Army wants to cover costs for small businesses to work in research labs

In hopes of attracting nontraditional defense business, the Army considers paying for their travel to research labs.

Small companies may get some new incentives to work with the Army and use the service’s labs for research.

Assistant Army Secretary for Acquisition, Technology and Logistics Bruce Jette says he’d like to subsidize travel expenses for some businesses so they can use the equipment in the Army laboratories for their work.

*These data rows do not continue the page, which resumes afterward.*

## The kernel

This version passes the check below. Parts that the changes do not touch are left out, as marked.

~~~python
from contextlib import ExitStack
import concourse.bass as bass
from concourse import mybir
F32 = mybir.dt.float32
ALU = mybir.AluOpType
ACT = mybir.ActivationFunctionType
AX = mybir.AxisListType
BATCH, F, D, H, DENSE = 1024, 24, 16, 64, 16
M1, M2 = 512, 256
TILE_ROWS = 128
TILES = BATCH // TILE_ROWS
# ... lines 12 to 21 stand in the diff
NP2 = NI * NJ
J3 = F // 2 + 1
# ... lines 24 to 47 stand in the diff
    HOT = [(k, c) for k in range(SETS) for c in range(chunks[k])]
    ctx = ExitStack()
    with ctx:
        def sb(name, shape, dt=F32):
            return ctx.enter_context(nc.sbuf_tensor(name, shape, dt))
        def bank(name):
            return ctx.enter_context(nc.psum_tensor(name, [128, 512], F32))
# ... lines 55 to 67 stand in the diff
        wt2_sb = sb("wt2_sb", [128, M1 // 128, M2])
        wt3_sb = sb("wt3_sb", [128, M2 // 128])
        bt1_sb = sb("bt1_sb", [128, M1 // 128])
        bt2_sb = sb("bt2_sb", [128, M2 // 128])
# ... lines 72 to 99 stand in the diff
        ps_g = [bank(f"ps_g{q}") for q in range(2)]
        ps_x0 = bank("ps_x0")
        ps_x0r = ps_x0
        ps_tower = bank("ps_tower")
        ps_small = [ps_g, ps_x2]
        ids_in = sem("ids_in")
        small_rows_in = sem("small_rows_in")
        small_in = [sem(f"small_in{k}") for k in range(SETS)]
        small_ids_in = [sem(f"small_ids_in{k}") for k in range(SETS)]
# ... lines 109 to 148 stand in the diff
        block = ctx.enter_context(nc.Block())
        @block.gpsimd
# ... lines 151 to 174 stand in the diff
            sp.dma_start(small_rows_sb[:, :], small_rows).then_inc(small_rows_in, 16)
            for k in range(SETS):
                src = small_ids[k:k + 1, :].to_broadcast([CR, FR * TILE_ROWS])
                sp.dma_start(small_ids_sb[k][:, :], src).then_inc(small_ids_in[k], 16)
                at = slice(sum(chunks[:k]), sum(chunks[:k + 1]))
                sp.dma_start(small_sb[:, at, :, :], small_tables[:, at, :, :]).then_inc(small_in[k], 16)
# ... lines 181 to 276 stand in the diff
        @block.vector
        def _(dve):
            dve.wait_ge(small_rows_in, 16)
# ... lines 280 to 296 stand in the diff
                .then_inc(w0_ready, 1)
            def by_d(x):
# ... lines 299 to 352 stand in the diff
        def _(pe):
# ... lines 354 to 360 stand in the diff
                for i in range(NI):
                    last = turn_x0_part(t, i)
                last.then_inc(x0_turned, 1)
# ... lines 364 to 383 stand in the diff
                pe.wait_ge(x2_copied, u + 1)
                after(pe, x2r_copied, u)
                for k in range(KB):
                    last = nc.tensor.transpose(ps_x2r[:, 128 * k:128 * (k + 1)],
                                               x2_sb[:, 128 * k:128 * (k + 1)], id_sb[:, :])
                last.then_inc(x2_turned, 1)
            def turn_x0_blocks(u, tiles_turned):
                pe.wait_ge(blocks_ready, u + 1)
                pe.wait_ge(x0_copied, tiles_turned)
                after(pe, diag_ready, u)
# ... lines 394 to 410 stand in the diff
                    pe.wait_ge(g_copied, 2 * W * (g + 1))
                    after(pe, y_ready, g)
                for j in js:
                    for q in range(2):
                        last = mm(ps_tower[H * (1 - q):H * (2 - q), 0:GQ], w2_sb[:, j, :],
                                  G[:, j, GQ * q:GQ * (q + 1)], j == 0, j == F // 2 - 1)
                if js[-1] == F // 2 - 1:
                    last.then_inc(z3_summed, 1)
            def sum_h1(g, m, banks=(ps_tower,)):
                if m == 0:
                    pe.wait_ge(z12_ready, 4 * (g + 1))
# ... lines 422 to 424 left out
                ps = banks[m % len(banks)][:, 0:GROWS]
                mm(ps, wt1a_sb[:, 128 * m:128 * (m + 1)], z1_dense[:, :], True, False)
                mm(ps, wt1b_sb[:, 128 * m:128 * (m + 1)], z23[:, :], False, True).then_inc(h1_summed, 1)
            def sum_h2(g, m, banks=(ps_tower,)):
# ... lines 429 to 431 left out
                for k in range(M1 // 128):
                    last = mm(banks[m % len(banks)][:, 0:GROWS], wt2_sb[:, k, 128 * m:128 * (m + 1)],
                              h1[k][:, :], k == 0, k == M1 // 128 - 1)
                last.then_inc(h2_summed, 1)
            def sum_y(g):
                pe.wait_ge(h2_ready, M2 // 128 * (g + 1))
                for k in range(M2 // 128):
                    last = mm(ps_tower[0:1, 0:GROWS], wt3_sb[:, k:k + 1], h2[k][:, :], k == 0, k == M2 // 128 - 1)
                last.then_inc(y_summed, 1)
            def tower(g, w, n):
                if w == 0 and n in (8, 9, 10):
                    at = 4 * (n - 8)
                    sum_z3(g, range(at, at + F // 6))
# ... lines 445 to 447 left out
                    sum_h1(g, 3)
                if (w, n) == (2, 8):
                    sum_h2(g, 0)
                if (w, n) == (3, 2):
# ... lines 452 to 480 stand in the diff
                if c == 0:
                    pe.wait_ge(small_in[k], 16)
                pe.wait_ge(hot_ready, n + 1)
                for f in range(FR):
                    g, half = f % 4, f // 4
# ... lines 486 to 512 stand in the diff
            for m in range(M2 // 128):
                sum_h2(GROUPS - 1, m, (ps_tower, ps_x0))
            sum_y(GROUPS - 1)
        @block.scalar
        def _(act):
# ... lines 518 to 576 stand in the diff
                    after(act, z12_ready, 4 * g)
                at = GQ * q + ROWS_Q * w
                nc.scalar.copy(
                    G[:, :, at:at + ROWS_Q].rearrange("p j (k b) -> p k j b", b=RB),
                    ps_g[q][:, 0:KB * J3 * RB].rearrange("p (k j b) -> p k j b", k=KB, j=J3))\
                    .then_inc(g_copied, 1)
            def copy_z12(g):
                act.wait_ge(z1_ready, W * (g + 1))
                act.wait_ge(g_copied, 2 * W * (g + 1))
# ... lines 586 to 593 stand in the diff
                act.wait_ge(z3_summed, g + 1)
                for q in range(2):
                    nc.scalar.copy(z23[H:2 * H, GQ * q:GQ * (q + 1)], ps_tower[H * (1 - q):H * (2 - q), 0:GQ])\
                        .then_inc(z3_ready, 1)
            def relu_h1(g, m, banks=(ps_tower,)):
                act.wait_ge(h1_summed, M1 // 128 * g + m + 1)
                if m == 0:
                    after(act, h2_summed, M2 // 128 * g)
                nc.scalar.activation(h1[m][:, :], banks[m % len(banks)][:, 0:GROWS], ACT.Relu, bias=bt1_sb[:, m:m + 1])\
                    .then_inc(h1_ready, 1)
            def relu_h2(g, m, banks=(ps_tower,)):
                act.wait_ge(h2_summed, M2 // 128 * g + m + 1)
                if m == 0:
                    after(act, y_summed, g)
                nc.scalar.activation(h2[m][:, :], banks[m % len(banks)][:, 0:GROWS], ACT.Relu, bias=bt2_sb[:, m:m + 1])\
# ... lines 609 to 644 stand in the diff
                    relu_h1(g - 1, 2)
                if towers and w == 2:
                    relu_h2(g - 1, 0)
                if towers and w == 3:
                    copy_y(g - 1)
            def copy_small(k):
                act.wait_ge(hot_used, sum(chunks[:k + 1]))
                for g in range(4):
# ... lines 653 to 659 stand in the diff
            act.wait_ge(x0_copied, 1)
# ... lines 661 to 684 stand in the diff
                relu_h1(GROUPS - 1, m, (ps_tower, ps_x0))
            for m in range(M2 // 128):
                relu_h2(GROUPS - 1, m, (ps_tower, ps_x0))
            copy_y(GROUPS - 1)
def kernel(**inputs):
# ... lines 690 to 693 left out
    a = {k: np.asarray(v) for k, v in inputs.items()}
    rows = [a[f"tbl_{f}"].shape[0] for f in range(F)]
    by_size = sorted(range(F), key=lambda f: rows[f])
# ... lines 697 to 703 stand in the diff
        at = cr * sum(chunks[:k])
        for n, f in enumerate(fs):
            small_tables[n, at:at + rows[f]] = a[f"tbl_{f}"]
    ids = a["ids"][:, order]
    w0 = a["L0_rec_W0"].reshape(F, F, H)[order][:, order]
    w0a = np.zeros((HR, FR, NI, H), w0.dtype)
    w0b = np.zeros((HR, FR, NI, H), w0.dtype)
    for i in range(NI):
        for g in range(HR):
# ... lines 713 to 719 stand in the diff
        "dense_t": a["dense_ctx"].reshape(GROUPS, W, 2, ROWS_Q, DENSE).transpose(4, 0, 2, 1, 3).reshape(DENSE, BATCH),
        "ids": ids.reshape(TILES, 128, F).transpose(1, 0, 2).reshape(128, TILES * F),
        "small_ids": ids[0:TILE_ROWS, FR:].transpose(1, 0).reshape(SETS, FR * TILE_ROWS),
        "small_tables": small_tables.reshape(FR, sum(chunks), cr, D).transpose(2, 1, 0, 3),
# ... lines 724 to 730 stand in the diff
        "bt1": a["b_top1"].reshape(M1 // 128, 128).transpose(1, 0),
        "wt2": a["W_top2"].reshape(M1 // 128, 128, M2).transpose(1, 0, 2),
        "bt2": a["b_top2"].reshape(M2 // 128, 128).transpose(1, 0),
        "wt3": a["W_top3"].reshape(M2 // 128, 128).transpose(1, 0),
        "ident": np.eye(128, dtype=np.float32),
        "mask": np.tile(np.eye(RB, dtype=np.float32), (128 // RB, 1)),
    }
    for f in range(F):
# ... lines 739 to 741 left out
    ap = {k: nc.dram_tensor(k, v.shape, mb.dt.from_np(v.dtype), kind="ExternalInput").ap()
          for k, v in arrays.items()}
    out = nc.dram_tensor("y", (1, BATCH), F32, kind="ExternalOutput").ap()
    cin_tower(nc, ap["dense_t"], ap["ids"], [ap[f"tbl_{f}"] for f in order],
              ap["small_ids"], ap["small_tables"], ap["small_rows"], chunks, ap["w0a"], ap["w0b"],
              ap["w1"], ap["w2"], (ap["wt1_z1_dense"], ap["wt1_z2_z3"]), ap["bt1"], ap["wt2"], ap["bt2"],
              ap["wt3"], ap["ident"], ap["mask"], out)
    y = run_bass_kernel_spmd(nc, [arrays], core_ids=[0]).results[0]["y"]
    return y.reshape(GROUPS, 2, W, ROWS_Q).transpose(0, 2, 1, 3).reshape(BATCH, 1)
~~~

“What we are trying to do is knock down some of those barriers,” Jette said Tuesday during the NDIA Army S&T Conference in Washington. “We haven’t finalized it yet, but there may be a way we can do invitational travel just like in cooperative research and development agreements. What I want to do is make sure we don’t eliminate your participation because of things like travel. It’s really for small business.”

Cooperative research and development agreements (CRADAs) are formal agreements between one or more federal laboratories and one or more non-federal parties under which the government and the non-federal party jointly provide personnel, facilities, equipment or other resources to conduct specific research or development efforts that are consistent with the mission of the laboratory.

Jette hopes to create connections with small businesses through unofficial agreements that allow them to visit the labs, work and use facilities and equipment.

Jette’s plan is part of a larger push from the labs and the Army as a whole to engage more with small businesses.

Army Vice Chief of Staff Gen. James McConville said the Army is open to any and all businesses as it begins building up its Army Futures Command, which will completely overhaul the service’s acquisition process.

In 2014, the labs created the Open Campus Business Model, which started the collaboration between industry and the Army at the labs. The model allows the Army to enter into CRADAs and educational partnerships.

“The Open Campus business model is really about building this network of the best and the brightest so that when we need them, we build a relationship with them and build a trusted relationship so when we do need them to solve very challenging Army problems, we know who to go to,” said Karl Kappra, chief of the ARL’s office of strategy management in an Aug. 9 press release. “We don’t know what we don’t know when we talk to these people and they’re there to tell us what their ideas are and we’re there to help them grow those ideas. These are all in the vein of looking for, to reach out to companies and looking for disruptive technologies.”

The Army wants that concept along with the possible subsidies to branch out to smaller, nontraditional defense companies and institutions.

Intellectual property

In another nod to small and nontraditional businesses, Jette said the Army is still working on a new  intellectual property policy.

“It’s still being scrubbed. It’s got to be scrubbed against the laws; it’s got to be scrubbed against the Federal Acquisition Regulation. It’s got to be scrubbed against the Defense Federal Acquisition Regulation Supplement. It’s got to be scrubbed against policy,” Jette said.

Jette’s IP plan encourages more dialogue with industry before contracts are signed and during the development process. Part of dialogue means signing nondisclosure agreements so companies can talk openly with the government.

It also involves creating clear lines of demarcation between the portions of technology that have been paid for by the government and those over which the vendor will continue to hold exclusive rights.

Jette said this may bring in smaller, nontraditional companies because they don’t have ownership over anything but their ideas. Therefore, they are more reluctant to share their ideas with the government without a promise.

He said in the past the Army was locked into working with a company because the service paid for the development idea. The government was then stuck with companies that went belly up or were sold to different companies.

“That’s not how commercial works and you all know that. We are going toward the commercial way of doing things,” Jette said.

Jette thinks licensing will be a better option for the Army.

“Show me the box. That’s your IP,” he said, describing the negotiation process. “Put that in the bid, show me what the limits of that is, and show me the functionality. I don’t want to know what’s in the box: that’s yours.  So tell me what you want to do for licensing. Do you maintain it? Do you want me to maintain it? Then, I’m going to design the box that goes next to it and interfaces with it. If I pay for it, I own it. If you pay for it, you own it,” Jette said in a previous speech in April.